> **SUPPLIED DATA**
*** Begin section ***
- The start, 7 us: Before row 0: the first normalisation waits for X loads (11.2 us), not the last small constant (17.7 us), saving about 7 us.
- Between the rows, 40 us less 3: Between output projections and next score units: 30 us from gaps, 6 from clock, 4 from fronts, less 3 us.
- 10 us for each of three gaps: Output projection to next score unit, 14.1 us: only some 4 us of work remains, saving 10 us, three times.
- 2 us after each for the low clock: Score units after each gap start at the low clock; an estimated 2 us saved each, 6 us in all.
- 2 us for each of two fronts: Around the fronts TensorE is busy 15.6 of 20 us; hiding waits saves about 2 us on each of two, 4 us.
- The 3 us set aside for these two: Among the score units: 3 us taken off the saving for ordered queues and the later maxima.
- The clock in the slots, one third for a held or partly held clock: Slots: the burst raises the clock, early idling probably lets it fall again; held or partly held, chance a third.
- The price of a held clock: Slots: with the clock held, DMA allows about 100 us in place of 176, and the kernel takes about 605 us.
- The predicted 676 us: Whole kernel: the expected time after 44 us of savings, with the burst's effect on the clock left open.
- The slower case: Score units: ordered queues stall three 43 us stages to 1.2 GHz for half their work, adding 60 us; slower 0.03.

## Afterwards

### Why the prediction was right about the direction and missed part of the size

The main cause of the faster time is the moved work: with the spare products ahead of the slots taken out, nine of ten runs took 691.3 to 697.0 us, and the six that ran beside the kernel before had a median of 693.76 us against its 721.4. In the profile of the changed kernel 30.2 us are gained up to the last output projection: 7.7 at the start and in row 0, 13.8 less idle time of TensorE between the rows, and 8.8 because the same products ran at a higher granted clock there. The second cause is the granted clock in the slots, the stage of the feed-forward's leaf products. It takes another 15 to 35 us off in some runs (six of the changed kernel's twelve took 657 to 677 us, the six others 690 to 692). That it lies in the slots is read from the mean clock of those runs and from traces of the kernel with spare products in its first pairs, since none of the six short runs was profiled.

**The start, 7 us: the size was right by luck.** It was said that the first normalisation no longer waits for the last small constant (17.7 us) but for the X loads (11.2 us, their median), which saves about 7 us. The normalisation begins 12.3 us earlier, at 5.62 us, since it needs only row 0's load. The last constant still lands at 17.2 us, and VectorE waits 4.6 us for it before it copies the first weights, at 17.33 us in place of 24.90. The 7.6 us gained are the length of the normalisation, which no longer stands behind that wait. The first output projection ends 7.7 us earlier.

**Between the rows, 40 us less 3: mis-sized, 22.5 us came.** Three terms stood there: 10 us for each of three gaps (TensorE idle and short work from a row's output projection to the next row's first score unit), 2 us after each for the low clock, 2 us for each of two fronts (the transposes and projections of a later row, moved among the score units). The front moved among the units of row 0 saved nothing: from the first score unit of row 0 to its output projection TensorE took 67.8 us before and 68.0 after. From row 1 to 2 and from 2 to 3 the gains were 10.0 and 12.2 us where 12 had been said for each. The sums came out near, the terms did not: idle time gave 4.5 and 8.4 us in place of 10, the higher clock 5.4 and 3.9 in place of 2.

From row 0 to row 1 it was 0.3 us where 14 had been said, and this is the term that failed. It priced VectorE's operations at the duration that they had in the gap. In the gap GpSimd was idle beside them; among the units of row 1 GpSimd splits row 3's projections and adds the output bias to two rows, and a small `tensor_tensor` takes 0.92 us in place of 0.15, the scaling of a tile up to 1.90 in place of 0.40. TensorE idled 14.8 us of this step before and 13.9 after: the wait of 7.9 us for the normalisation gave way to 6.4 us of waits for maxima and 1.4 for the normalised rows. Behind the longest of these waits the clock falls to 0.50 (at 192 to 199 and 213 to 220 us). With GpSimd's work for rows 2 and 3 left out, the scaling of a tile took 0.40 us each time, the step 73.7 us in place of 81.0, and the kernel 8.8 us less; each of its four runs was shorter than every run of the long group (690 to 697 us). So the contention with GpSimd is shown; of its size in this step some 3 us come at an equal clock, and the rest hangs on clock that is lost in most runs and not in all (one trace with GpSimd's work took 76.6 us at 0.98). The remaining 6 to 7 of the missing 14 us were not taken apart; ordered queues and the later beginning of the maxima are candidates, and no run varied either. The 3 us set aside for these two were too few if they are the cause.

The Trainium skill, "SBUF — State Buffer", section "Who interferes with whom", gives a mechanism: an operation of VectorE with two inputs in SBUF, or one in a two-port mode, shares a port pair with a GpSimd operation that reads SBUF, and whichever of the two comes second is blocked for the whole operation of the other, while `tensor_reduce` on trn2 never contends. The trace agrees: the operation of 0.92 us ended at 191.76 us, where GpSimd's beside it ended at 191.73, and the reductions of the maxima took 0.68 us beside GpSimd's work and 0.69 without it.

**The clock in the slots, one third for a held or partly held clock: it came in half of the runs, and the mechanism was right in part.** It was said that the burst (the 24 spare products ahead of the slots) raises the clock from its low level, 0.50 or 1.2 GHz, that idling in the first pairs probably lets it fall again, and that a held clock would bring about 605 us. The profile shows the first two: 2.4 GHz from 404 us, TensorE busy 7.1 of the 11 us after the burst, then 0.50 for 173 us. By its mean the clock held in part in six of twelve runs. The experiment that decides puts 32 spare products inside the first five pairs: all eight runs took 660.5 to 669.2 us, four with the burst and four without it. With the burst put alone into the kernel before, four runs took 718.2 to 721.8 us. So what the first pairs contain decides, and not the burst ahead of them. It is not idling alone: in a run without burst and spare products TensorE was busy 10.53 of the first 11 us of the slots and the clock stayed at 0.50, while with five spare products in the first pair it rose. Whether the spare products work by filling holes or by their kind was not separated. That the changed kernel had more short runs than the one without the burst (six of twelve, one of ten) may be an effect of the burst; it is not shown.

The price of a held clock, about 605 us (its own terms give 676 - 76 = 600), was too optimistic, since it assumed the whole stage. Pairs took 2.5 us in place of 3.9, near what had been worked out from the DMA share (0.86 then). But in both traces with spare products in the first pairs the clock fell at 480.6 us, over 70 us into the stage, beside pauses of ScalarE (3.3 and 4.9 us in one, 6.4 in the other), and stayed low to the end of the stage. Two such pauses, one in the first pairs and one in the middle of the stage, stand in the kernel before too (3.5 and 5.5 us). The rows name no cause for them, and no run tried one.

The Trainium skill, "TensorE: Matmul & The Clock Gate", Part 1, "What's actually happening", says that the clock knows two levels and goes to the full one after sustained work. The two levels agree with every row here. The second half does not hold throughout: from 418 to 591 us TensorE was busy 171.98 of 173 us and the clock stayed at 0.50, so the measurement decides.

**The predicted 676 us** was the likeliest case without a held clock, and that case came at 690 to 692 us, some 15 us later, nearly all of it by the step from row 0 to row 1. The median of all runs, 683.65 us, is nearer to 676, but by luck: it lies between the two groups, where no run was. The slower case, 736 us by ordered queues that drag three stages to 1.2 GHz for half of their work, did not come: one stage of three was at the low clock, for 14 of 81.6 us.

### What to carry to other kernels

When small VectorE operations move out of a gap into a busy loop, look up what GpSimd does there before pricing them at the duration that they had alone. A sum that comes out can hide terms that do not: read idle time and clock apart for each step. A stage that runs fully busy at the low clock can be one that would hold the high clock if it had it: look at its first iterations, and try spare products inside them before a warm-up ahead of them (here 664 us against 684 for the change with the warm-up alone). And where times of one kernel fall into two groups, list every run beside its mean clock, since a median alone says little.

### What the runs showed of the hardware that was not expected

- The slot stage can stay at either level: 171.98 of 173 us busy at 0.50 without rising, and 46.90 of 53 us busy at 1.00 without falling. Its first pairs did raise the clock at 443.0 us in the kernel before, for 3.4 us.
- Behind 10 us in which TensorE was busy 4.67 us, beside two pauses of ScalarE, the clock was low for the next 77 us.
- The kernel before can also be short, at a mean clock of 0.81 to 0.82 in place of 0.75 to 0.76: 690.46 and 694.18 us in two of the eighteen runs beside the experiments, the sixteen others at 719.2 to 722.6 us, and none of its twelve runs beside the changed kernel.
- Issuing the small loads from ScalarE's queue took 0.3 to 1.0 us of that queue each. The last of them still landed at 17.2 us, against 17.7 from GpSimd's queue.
*** End section ***
*** Begin section ***
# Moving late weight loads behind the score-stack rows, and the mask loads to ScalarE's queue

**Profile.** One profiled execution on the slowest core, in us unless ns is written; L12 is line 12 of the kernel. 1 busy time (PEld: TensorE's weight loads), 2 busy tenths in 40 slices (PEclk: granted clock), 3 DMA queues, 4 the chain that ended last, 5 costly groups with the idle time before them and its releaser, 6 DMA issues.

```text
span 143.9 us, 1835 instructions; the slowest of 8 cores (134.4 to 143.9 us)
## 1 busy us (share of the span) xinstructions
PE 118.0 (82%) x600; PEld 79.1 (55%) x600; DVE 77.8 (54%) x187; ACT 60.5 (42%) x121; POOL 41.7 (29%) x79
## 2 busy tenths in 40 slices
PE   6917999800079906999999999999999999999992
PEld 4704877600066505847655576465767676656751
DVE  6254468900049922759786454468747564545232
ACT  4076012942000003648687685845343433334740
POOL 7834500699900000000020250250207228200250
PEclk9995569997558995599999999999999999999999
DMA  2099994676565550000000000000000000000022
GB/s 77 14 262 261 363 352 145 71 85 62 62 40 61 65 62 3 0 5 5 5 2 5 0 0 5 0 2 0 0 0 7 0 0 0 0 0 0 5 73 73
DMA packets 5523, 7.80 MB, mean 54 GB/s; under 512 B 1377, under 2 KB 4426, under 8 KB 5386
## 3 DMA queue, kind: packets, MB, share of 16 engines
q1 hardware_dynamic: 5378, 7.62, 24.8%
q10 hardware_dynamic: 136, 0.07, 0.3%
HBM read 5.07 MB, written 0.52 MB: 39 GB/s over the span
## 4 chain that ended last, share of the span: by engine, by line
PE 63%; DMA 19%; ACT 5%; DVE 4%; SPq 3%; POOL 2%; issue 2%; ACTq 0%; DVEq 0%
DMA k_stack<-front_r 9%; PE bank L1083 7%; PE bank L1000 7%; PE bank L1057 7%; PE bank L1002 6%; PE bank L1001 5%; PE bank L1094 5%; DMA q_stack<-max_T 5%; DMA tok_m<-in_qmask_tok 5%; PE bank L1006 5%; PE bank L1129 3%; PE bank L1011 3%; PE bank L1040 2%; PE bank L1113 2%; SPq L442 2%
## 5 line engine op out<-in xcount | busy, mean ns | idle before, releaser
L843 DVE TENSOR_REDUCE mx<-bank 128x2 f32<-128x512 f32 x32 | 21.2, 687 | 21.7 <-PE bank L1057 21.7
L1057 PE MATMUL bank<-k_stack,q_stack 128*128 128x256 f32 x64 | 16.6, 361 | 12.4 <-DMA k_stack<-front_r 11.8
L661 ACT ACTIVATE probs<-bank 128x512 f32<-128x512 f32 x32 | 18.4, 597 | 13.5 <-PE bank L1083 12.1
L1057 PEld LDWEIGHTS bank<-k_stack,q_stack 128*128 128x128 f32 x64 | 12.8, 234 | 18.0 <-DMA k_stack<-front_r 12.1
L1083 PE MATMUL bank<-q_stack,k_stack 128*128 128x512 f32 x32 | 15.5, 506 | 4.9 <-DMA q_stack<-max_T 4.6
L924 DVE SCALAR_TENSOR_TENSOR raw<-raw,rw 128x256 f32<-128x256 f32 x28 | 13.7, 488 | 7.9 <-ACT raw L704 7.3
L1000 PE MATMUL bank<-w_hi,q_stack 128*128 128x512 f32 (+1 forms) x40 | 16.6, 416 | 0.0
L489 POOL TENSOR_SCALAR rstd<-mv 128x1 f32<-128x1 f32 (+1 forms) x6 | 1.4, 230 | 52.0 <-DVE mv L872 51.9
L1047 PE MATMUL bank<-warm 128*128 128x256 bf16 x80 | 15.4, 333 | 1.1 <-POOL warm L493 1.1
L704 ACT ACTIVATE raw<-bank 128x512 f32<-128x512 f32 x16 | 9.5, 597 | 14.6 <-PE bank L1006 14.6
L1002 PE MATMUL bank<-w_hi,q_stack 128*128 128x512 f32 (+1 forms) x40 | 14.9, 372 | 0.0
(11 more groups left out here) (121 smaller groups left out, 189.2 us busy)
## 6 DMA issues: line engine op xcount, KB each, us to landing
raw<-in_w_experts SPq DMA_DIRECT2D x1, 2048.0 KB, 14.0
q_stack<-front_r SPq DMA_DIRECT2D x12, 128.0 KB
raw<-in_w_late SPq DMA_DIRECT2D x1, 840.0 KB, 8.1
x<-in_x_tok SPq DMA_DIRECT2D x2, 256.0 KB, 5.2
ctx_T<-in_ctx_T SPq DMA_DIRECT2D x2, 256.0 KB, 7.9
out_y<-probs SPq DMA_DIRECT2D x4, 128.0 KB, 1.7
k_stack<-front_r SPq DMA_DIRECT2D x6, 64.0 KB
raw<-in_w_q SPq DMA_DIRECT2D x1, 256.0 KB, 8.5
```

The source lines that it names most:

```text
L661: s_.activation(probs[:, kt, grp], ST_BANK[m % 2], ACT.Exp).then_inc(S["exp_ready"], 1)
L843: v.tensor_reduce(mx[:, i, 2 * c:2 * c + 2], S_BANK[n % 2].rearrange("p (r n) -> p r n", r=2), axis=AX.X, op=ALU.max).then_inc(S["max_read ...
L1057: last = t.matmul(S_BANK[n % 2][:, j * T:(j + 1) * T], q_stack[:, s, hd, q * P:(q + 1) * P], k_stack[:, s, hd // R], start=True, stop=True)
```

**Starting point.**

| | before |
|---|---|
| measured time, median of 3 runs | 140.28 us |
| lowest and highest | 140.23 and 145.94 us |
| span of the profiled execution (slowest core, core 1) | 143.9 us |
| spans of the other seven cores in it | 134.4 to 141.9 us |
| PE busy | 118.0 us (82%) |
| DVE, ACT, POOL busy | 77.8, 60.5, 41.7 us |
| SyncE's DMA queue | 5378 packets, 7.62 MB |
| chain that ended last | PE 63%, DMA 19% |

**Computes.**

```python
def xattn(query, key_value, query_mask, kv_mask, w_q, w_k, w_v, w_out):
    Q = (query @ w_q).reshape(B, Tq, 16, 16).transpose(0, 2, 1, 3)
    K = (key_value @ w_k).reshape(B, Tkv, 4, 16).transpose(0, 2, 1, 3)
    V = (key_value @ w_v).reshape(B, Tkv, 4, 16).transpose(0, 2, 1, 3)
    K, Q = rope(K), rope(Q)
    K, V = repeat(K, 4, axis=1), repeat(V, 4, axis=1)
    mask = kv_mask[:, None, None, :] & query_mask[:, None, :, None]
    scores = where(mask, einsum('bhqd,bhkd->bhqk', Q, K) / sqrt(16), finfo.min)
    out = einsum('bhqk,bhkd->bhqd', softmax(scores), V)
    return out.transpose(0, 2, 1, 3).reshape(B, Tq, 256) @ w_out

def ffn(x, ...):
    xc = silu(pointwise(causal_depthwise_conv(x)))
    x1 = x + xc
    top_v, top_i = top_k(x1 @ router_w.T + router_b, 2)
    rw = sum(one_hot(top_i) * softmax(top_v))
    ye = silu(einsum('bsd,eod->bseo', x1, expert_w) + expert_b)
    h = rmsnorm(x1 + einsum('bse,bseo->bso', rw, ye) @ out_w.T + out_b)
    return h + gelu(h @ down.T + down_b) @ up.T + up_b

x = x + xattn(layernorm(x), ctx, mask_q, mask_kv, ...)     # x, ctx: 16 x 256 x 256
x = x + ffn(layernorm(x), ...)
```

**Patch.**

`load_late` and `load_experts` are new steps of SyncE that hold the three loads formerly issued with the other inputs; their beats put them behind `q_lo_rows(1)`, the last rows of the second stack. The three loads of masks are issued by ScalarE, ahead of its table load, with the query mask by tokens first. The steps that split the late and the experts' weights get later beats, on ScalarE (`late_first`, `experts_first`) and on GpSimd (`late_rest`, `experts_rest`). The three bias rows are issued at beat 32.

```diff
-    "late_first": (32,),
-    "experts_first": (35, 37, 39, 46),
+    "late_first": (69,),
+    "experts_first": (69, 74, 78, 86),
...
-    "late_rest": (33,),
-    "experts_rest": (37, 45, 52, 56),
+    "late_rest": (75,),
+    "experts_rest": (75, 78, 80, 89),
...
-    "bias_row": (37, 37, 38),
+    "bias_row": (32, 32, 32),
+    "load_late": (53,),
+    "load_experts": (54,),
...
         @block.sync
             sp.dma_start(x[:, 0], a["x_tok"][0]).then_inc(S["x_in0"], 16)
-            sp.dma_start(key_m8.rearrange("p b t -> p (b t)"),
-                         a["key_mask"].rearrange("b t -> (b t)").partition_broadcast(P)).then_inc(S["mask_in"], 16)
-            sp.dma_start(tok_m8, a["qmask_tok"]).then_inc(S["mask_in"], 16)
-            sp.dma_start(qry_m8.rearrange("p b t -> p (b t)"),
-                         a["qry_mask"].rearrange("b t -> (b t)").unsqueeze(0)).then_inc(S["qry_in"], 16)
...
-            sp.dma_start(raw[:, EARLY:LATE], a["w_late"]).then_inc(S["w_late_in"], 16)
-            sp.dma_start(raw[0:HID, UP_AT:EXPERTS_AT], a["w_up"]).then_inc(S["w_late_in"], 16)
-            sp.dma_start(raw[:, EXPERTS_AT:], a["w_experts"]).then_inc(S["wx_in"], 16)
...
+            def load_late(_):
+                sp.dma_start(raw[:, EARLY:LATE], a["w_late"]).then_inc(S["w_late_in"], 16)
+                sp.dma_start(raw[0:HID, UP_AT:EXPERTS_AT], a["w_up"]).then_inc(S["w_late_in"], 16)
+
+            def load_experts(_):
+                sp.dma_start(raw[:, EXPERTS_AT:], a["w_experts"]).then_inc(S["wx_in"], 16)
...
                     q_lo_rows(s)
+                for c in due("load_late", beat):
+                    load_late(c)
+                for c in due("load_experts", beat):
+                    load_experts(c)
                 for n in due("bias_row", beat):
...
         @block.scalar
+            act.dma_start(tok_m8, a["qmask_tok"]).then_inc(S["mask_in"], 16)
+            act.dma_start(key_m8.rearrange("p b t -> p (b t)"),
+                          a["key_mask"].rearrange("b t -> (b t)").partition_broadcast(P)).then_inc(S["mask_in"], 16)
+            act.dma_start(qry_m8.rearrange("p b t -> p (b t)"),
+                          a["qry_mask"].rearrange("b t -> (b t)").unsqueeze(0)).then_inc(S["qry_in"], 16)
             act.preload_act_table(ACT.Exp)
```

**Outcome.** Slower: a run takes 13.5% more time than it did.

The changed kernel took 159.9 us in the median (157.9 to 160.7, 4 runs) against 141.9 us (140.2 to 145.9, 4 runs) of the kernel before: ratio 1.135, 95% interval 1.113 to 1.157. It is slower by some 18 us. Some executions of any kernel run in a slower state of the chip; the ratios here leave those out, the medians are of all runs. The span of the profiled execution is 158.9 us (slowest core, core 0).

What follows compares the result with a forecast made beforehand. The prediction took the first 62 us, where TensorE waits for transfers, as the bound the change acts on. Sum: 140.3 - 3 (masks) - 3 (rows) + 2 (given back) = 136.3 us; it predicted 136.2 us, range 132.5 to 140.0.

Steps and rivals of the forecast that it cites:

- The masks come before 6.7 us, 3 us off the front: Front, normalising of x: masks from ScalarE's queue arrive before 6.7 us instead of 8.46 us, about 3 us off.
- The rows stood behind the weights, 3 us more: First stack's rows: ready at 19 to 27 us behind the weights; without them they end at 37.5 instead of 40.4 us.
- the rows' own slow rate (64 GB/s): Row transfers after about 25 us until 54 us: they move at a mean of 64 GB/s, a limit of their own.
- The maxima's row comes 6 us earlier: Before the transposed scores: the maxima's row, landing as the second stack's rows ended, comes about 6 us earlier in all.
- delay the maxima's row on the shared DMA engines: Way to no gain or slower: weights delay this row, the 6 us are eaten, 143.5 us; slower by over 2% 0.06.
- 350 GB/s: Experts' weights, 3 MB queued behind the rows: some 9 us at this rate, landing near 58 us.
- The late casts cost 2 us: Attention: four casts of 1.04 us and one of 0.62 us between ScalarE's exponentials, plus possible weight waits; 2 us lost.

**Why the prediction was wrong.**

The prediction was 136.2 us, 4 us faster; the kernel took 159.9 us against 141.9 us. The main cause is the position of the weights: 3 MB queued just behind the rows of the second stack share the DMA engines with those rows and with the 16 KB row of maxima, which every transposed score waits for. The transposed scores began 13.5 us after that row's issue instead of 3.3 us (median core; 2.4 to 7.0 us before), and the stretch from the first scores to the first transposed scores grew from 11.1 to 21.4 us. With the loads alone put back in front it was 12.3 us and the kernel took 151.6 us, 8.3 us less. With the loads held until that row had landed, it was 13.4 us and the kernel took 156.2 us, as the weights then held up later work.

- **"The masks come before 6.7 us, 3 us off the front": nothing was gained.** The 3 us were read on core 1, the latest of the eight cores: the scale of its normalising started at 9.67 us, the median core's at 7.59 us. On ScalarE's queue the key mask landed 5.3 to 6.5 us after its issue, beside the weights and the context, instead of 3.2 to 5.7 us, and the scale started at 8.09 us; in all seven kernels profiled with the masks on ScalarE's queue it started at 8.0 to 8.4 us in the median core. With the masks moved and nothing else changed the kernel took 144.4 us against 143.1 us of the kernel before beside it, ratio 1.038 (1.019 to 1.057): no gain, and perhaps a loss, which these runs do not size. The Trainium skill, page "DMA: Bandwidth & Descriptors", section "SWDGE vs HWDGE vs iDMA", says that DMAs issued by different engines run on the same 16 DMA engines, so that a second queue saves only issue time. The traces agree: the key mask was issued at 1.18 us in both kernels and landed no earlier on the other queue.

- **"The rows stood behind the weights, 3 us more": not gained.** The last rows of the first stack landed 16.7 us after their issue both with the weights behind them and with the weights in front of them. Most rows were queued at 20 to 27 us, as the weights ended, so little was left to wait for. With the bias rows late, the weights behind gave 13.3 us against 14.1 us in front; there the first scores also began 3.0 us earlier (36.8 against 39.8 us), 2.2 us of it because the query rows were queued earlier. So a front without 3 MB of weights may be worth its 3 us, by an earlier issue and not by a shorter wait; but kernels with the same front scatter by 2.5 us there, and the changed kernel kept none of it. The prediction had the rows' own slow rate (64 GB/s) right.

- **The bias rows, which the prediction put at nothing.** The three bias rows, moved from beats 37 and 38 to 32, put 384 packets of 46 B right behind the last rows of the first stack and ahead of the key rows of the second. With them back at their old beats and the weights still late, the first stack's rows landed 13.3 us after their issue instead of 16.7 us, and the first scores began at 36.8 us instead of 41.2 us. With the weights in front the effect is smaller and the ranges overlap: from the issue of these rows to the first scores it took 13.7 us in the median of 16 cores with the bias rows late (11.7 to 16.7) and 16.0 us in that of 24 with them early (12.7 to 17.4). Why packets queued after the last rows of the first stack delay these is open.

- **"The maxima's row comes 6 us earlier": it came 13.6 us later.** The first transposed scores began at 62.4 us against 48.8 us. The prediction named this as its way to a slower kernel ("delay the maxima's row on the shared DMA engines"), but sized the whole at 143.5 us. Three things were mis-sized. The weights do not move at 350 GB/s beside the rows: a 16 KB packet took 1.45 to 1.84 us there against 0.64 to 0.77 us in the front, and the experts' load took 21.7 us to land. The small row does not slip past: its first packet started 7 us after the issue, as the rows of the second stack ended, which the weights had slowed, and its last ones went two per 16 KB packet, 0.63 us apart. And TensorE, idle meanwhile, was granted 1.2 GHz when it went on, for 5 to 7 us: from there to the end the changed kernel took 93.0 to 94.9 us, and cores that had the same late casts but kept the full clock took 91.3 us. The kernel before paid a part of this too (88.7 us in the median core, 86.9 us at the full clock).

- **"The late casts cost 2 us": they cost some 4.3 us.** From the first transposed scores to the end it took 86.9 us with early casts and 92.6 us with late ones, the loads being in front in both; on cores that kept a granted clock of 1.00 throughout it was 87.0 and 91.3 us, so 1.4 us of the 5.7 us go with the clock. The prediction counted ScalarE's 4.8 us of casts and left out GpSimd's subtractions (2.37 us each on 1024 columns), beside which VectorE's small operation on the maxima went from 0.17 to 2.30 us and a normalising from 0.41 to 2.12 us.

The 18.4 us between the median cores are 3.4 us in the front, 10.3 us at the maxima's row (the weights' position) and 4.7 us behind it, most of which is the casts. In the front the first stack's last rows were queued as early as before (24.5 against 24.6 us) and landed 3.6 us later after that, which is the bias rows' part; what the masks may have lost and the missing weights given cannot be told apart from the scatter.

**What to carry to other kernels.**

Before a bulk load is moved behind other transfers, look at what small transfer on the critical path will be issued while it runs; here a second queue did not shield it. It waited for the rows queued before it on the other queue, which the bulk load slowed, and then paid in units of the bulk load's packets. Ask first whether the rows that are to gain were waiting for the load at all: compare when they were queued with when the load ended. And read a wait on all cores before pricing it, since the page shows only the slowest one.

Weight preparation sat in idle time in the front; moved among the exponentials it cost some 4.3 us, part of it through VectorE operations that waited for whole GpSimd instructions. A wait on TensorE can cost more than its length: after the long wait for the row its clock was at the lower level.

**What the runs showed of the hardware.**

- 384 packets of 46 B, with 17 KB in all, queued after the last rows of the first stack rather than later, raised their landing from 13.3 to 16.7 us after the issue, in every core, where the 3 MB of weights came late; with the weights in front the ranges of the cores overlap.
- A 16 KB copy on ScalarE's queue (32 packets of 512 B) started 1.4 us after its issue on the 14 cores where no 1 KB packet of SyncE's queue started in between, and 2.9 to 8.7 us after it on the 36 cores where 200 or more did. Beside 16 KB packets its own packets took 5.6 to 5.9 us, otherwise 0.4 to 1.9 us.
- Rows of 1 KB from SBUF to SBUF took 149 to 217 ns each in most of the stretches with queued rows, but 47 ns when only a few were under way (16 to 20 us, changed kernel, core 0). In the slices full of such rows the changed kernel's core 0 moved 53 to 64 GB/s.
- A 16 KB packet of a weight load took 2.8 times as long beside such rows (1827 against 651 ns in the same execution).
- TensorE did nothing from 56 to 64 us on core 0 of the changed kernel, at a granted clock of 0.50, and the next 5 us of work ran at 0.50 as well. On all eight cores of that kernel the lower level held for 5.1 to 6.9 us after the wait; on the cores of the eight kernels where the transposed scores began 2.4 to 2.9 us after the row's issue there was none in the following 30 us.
*** End section ***
*** Begin section ***
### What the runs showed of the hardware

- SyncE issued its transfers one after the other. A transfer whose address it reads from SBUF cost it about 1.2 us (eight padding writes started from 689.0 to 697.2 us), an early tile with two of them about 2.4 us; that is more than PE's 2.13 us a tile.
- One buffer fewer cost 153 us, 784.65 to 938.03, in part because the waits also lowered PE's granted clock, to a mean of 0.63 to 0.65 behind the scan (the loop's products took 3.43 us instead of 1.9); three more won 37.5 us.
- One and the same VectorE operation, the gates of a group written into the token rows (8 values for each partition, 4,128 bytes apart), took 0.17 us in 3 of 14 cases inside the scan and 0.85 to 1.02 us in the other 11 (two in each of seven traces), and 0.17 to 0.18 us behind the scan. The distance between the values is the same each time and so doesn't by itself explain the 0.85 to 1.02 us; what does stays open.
*** End section ***
> **GOAL OF THE EXERCISE**
Out of the entries, pull every line that mentions "axis".

> **ANSWER BOX**
L843: v.tensor_reduce(mx[:, i, 2 * c:2 * c + 2], S_BANK[n % 2].rearrange("p (r n) -> p r n", r=2), axis=AX.X, op=ALU.max).then_inc(S["max_read ...
    K, V = repeat(K, 4, axis=1), repeat(V, 4, axis=1)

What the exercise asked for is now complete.